Task instructions: With nothing added or dropped, output every record below exactly.

━━━━━ Supplied material ━━━━━

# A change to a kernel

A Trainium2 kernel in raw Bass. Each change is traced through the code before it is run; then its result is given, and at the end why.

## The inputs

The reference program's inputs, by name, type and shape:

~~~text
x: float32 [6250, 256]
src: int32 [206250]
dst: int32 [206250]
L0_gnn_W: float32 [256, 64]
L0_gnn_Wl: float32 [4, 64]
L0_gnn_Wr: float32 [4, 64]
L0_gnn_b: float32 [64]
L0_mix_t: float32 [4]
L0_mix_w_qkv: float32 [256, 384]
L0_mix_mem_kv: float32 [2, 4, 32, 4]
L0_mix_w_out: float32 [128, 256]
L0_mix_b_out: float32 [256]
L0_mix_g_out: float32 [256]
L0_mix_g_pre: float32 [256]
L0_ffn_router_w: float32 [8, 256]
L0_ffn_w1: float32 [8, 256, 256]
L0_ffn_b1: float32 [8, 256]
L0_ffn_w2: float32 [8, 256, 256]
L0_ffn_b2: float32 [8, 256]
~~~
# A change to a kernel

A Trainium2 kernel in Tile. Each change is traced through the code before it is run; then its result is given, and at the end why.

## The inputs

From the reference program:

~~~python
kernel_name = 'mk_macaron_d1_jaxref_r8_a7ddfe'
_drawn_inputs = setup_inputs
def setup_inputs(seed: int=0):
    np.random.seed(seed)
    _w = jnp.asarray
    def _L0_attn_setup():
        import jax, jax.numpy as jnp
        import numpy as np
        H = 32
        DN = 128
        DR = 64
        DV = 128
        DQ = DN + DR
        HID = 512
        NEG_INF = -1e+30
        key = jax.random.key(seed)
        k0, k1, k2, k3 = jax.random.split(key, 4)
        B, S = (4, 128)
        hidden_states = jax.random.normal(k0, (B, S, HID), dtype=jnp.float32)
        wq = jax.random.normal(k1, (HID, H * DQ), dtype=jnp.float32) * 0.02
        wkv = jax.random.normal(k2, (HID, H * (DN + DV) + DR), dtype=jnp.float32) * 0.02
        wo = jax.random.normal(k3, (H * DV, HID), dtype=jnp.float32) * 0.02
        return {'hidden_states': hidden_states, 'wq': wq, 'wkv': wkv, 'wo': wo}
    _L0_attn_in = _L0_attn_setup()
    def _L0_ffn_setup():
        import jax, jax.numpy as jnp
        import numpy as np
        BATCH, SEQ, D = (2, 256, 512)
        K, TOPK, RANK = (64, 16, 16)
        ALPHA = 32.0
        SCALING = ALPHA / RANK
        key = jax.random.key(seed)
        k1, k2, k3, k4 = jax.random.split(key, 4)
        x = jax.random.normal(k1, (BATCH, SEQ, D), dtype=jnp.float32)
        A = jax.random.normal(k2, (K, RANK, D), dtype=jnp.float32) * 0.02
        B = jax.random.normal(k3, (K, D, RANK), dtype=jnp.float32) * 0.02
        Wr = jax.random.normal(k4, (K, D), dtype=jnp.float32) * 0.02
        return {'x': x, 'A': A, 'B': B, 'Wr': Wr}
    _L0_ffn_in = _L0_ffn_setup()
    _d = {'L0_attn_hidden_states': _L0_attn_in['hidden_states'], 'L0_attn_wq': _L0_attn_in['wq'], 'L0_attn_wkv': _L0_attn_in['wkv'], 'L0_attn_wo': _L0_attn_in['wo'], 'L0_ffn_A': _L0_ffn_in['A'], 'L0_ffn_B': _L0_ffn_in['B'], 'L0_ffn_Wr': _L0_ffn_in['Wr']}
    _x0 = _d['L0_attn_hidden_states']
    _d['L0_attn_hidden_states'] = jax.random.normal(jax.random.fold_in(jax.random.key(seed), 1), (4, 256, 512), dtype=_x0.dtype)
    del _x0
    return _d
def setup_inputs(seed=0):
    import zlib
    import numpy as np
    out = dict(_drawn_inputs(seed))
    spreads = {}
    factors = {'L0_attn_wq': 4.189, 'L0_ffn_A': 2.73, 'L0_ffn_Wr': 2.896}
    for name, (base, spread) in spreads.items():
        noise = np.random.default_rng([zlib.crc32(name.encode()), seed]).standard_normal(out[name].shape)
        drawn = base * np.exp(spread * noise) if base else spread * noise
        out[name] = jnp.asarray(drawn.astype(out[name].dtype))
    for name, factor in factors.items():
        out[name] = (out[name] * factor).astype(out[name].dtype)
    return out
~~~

━━━━━

Result for this exercise:
# A change to a kernel

A Trainium2 kernel in raw Bass. Each change is traced through the code before it is run; then its result is given, and at the end why.

## The inputs

The reference program's inputs, by name, type and shape:

~~~text
x: float32 [6250, 256]
src: int32 [206250]
dst: int32 [206250]
L0_gnn_W: float32 [256, 64]
L0_gnn_Wl: float32 [4, 64]
L0_gnn_Wr: float32 [4, 64]
L0_gnn_b: float32 [64]
L0_mix_t: float32 [4]
L0_mix_w_qkv: float32 [256, 384]
L0_mix_mem_kv: float32 [2, 4, 32, 4]
L0_mix_w_out: float32 [128, 256]
L0_mix_b_out: float32 [256]
L0_mix_g_out: float32 [256]
L0_mix_g_pre: float32 [256]
L0_ffn_router_w: float32 [8, 256]
L0_ffn_w1: float32 [8, 256, 256]
L0_ffn_b1: float32 [8, 256]
L0_ffn_w2: float32 [8, 256, 256]
L0_ffn_b2: float32 [8, 256]
~~~
# A change to a kernel

A Trainium2 kernel in Tile. Each change is traced through the code before it is run; then its result is given, and at the end why.

## The inputs

From the reference program:

~~~python
kernel_name = 'mk_macaron_d1_jaxref_r8_a7ddfe'
_drawn_inputs = setup_inputs
def setup_inputs(seed: int=0):
    np.random.seed(seed)
    _w = jnp.asarray
    def _L0_attn_setup():
        import jax, jax.numpy as jnp
        import numpy as np
        H = 32
        DN = 128
        DR = 64
        DV = 128
        DQ = DN + DR
        HID = 512
        NEG_INF = -1e+30
        key = jax.random.key(seed)
        k0, k1, k2, k3 = jax.random.split(key, 4)
        B, S = (4, 128)
        hidden_states = jax.random.normal(k0, (B, S, HID), dtype=jnp.float32)
        wq = jax.random.normal(k1, (HID, H * DQ), dtype=jnp.float32) * 0.02
        wkv = jax.random.normal(k2, (HID, H * (DN + DV) + DR), dtype=jnp.float32) * 0.02
        wo = jax.random.normal(k3, (H * DV, HID), dtype=jnp.float32) * 0.02
        return {'hidden_states': hidden_states, 'wq': wq, 'wkv': wkv, 'wo': wo}
    _L0_attn_in = _L0_attn_setup()
    def _L0_ffn_setup():
        import jax, jax.numpy as jnp
        import numpy as np
        BATCH, SEQ, D = (2, 256, 512)
        K, TOPK, RANK = (64, 16, 16)
        ALPHA = 32.0
        SCALING = ALPHA / RANK
        key = jax.random.key(seed)
        k1, k2, k3, k4 = jax.random.split(key, 4)
        x = jax.random.normal(k1, (BATCH, SEQ, D), dtype=jnp.float32)
        A = jax.random.normal(k2, (K, RANK, D), dtype=jnp.float32) * 0.02
        B = jax.random.normal(k3, (K, D, RANK), dtype=jnp.float32) * 0.02
        Wr = jax.random.normal(k4, (K, D), dtype=jnp.float32) * 0.02
        return {'x': x, 'A': A, 'B': B, 'Wr': Wr}
    _L0_ffn_in = _L0_ffn_setup()
    _d = {'L0_attn_hidden_states': _L0_attn_in['hidden_states'], 'L0_attn_wq': _L0_attn_in['wq'], 'L0_attn_wkv': _L0_attn_in['wkv'], 'L0_attn_wo': _L0_attn_in['wo'], 'L0_ffn_A': _L0_ffn_in['A'], 'L0_ffn_B': _L0_ffn_in['B'], 'L0_ffn_Wr': _L0_ffn_in['Wr']}
    _x0 = _d['L0_attn_hidden_states']
    _d['L0_attn_hidden_states'] = jax.random.normal(jax.random.fold_in(jax.random.key(seed), 1), (4, 256, 512), dtype=_x0.dtype)
    del _x0
    return _d
def setup_inputs(seed=0):
    import zlib
    import numpy as np
    out = dict(_drawn_inputs(seed))
    spreads = {}
    factors = {'L0_attn_wq': 4.189, 'L0_ffn_A': 2.73, 'L0_ffn_Wr': 2.896}
    for name, (base, spread) in spreads.items():
        noise = np.random.default_rng([zlib.crc32(name.encode()), seed]).standard_normal(out[name].shape)
        drawn = base * np.exp(spread * noise) if base else spread * noise
        out[name] = jnp.asarray(drawn.astype(out[name].dtype))
    for name, factor in factors.items():
        out[name] = (out[name] * factor).astype(out[name].dtype)
    return out
~~~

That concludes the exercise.